• [GOAL OF THE EXERCISE]: Up to and including the line with "h t d -> p h", repeat every line of the listing exactly, beginning at the first.

######

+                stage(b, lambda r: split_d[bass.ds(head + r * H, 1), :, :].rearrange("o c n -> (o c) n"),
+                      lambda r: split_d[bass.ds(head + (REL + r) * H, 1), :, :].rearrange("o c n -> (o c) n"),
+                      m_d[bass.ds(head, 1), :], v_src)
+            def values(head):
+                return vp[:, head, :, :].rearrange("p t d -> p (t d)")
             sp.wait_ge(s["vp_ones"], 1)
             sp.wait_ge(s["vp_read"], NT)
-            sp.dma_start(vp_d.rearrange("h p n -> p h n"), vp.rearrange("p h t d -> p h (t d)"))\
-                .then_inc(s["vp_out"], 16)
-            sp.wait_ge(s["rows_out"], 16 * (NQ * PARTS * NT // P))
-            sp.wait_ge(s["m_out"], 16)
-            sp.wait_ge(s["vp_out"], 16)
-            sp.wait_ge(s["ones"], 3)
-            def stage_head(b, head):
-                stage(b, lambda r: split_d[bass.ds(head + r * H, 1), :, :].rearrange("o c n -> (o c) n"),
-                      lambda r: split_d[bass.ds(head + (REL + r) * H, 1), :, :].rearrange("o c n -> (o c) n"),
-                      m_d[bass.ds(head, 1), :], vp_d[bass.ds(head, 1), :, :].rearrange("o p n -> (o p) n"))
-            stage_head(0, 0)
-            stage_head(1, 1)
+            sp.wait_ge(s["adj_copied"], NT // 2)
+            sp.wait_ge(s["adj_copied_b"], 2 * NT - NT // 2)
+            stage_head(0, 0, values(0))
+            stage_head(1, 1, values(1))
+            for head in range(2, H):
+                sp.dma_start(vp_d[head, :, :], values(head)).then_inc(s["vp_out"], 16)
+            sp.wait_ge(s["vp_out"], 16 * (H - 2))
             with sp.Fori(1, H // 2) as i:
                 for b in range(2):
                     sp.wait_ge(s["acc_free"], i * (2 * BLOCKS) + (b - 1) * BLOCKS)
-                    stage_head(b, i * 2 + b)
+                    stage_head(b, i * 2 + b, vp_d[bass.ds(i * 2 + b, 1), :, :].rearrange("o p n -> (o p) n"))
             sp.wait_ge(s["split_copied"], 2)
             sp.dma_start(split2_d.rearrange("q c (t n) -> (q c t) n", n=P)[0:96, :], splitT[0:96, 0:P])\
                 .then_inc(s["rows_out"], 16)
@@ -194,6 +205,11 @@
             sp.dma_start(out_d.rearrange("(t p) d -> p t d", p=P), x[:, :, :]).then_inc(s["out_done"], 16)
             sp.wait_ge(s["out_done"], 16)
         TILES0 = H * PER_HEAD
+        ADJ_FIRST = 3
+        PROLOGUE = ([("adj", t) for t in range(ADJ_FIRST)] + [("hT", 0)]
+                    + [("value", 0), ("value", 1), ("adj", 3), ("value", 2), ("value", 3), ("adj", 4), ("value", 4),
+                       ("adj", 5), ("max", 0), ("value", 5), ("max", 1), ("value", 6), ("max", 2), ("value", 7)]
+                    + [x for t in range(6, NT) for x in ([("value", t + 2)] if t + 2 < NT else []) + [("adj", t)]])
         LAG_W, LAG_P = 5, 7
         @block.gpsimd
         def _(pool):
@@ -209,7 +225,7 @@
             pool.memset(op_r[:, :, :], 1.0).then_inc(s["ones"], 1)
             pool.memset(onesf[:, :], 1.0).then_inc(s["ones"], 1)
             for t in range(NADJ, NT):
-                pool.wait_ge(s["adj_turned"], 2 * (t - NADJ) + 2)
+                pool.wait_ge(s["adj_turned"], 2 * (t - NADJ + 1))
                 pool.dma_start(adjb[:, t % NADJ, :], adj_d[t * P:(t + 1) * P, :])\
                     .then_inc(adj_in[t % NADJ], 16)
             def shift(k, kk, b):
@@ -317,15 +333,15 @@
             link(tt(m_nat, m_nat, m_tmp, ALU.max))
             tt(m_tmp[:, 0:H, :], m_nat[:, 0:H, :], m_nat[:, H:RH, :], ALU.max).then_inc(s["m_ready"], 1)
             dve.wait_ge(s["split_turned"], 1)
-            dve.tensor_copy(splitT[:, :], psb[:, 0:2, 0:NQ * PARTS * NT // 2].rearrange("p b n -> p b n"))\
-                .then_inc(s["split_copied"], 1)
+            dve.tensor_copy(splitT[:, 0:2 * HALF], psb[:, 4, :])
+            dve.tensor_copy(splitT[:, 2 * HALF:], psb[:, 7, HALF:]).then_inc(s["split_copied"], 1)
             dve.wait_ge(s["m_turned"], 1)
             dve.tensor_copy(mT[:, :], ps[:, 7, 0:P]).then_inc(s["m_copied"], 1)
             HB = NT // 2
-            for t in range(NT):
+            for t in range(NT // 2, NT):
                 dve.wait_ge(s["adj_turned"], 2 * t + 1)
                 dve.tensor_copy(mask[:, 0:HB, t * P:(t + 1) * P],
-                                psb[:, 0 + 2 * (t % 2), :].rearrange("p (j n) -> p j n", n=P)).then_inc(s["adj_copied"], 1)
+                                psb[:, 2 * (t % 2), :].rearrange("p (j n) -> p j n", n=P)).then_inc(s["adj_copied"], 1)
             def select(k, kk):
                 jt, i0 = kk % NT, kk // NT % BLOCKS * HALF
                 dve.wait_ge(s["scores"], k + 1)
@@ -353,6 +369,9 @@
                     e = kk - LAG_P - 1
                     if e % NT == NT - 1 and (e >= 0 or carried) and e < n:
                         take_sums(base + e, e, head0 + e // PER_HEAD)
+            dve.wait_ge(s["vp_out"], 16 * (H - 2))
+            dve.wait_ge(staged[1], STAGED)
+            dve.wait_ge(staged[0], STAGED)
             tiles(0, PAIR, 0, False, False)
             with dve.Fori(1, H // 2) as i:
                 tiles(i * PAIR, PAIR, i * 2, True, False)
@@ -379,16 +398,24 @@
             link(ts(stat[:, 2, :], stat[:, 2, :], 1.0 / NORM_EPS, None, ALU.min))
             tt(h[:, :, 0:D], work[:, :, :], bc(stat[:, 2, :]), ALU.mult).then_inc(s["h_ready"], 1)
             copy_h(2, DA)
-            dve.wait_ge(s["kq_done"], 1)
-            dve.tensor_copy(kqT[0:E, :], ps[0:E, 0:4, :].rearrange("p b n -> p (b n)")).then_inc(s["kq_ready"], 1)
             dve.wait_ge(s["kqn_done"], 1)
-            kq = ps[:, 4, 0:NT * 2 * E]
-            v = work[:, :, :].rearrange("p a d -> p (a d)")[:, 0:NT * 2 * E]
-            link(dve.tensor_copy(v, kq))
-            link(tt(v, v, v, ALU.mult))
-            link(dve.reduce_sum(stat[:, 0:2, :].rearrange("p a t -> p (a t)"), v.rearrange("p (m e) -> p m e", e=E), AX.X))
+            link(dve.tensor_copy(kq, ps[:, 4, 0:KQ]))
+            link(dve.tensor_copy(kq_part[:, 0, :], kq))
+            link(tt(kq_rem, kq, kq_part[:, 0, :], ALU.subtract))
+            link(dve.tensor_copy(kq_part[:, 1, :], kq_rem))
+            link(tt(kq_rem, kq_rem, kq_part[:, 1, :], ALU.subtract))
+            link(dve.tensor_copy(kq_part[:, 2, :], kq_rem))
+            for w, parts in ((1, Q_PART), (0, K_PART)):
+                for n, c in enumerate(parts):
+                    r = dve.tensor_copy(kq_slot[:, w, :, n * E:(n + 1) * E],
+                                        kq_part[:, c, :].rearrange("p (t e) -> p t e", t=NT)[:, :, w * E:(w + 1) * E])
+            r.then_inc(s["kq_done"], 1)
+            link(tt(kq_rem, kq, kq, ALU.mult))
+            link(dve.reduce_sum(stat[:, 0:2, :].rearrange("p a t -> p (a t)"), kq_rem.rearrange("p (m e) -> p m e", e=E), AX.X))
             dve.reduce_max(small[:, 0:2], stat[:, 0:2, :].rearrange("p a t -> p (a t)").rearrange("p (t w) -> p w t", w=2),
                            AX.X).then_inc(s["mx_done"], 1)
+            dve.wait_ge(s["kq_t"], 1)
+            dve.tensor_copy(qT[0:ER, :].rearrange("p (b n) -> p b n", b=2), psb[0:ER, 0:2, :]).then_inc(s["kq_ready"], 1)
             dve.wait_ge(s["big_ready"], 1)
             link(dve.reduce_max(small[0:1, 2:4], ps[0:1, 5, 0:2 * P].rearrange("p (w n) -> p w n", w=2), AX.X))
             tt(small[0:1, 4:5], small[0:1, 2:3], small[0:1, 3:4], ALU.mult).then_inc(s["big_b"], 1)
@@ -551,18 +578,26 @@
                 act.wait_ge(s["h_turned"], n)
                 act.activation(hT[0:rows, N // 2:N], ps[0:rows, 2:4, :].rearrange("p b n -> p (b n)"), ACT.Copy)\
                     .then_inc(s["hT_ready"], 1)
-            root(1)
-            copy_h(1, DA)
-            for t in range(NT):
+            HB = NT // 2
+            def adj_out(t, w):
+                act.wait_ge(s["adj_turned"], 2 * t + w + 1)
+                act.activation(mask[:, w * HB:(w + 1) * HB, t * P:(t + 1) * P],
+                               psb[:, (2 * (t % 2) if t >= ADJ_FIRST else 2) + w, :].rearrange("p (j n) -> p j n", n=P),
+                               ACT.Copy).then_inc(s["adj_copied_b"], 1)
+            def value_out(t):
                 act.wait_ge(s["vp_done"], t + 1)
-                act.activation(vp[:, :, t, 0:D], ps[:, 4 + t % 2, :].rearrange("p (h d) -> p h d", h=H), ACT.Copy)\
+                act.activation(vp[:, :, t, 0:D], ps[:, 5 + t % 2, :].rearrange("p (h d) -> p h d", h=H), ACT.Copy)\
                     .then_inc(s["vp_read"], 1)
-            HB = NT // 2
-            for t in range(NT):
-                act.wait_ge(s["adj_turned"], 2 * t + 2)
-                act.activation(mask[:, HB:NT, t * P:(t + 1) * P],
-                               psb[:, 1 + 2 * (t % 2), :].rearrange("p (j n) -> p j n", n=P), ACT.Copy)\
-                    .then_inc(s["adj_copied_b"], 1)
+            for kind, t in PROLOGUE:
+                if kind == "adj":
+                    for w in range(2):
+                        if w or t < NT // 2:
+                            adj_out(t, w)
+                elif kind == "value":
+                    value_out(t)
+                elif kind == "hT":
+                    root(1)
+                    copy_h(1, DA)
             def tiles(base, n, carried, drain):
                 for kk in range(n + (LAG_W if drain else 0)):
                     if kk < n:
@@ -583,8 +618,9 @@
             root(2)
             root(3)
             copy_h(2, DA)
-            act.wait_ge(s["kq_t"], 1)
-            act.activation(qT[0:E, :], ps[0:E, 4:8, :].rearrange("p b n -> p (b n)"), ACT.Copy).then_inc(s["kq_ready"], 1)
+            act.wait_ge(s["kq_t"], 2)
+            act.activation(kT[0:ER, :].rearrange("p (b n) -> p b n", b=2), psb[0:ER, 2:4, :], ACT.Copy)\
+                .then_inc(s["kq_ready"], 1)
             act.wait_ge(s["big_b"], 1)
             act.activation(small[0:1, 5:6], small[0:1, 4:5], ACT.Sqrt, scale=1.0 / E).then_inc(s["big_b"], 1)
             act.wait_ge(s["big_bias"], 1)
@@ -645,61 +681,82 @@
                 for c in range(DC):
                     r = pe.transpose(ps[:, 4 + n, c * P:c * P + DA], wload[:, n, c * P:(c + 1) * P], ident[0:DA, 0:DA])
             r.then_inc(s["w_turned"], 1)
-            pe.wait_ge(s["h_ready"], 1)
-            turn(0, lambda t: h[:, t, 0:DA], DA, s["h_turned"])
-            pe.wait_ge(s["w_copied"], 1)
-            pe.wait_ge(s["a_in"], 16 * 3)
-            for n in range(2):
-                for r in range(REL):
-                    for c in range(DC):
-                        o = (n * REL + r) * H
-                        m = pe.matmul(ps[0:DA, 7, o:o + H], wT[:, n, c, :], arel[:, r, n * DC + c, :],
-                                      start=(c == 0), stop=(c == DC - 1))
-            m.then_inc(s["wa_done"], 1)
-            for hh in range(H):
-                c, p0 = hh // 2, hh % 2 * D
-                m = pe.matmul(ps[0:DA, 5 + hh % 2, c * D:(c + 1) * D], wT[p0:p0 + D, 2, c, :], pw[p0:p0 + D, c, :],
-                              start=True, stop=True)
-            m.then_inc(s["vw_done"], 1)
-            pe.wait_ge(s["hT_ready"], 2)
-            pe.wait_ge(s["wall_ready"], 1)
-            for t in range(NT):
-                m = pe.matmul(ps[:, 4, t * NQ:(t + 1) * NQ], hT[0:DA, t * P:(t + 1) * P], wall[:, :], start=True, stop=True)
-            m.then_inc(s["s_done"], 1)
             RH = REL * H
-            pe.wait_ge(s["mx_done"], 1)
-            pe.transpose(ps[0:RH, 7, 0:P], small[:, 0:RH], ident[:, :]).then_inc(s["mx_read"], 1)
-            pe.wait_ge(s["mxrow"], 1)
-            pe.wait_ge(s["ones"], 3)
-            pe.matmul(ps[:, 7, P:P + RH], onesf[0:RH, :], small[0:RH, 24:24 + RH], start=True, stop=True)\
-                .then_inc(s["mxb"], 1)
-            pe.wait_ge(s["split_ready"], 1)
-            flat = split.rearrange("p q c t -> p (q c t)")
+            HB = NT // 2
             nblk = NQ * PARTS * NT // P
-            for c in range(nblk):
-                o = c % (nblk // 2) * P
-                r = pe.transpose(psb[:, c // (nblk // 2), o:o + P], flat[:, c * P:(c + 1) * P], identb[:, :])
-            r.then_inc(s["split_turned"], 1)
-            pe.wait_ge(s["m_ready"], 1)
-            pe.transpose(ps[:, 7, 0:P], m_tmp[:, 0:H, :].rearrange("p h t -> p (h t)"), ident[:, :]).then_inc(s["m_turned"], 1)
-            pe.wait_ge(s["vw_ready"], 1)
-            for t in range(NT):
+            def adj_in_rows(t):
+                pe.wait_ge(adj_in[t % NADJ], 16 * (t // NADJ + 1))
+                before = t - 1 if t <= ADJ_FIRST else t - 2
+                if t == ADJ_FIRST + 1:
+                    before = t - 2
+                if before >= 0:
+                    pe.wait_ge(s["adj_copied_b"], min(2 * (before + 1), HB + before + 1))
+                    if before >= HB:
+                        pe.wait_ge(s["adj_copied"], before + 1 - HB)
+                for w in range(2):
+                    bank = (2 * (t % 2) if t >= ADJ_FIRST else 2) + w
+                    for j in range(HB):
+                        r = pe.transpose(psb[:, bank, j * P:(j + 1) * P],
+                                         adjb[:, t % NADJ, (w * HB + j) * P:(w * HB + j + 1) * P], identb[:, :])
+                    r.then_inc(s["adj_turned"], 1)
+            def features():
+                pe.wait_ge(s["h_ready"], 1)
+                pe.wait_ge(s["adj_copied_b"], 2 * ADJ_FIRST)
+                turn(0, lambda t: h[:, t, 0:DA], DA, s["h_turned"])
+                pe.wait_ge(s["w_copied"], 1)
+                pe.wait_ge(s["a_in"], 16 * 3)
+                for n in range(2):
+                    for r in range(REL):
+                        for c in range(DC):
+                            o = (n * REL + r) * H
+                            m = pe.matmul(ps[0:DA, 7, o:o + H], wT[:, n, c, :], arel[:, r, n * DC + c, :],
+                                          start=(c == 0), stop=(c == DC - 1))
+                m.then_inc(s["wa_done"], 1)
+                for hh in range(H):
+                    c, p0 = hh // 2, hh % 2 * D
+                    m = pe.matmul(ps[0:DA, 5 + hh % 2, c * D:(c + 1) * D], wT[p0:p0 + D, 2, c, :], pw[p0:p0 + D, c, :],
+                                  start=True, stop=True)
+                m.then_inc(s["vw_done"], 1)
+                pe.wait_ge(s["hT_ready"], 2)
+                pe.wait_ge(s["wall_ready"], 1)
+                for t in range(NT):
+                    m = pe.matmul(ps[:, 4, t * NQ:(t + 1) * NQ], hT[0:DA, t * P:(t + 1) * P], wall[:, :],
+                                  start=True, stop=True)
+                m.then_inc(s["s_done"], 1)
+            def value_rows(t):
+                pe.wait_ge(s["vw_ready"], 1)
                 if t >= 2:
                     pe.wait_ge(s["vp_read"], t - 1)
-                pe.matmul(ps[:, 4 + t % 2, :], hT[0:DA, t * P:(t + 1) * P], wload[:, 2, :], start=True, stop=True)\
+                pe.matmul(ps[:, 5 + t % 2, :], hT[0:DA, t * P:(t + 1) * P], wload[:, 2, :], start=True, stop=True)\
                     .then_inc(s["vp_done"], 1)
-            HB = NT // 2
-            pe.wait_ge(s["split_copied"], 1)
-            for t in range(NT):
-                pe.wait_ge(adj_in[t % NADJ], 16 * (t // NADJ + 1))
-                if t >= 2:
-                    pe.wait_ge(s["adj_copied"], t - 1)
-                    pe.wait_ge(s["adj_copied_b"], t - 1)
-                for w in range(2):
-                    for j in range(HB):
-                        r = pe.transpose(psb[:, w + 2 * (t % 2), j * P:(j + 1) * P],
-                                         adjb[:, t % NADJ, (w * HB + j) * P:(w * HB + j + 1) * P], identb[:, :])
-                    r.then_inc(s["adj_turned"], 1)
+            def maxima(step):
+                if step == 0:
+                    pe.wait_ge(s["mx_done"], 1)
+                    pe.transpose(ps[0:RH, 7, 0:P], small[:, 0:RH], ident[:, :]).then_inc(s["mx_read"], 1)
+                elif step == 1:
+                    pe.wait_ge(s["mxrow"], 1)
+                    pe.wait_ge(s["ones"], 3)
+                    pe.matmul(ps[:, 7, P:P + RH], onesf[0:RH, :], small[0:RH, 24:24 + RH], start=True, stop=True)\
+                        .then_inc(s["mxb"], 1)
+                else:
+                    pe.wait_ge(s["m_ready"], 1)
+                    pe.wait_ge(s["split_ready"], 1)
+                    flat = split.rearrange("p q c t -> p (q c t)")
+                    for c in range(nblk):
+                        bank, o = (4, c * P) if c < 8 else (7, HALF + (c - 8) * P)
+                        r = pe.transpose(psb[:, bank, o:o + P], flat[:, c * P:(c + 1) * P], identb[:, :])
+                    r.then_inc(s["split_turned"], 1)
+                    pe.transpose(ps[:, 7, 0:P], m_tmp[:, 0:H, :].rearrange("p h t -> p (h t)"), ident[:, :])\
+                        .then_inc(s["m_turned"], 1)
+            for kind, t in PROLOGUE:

######

• [WORKED SOLUTION]:
+                stage(b, lambda r: split_d[bass.ds(head + r * H, 1), :, :].rearrange("o c n -> (o c) n"),
+                      lambda r: split_d[bass.ds(head + (REL + r) * H, 1), :, :].rearrange("o c n -> (o c) n"),
+                      m_d[bass.ds(head, 1), :], v_src)
+            def values(head):
+                return vp[:, head, :, :].rearrange("p t d -> p (t d)")
             sp.wait_ge(s["vp_ones"], 1)
             sp.wait_ge(s["vp_read"], NT)
-            sp.dma_start(vp_d.rearrange("h p n -> p h n"), vp.rearrange("p h t d -> p h (t d)"))\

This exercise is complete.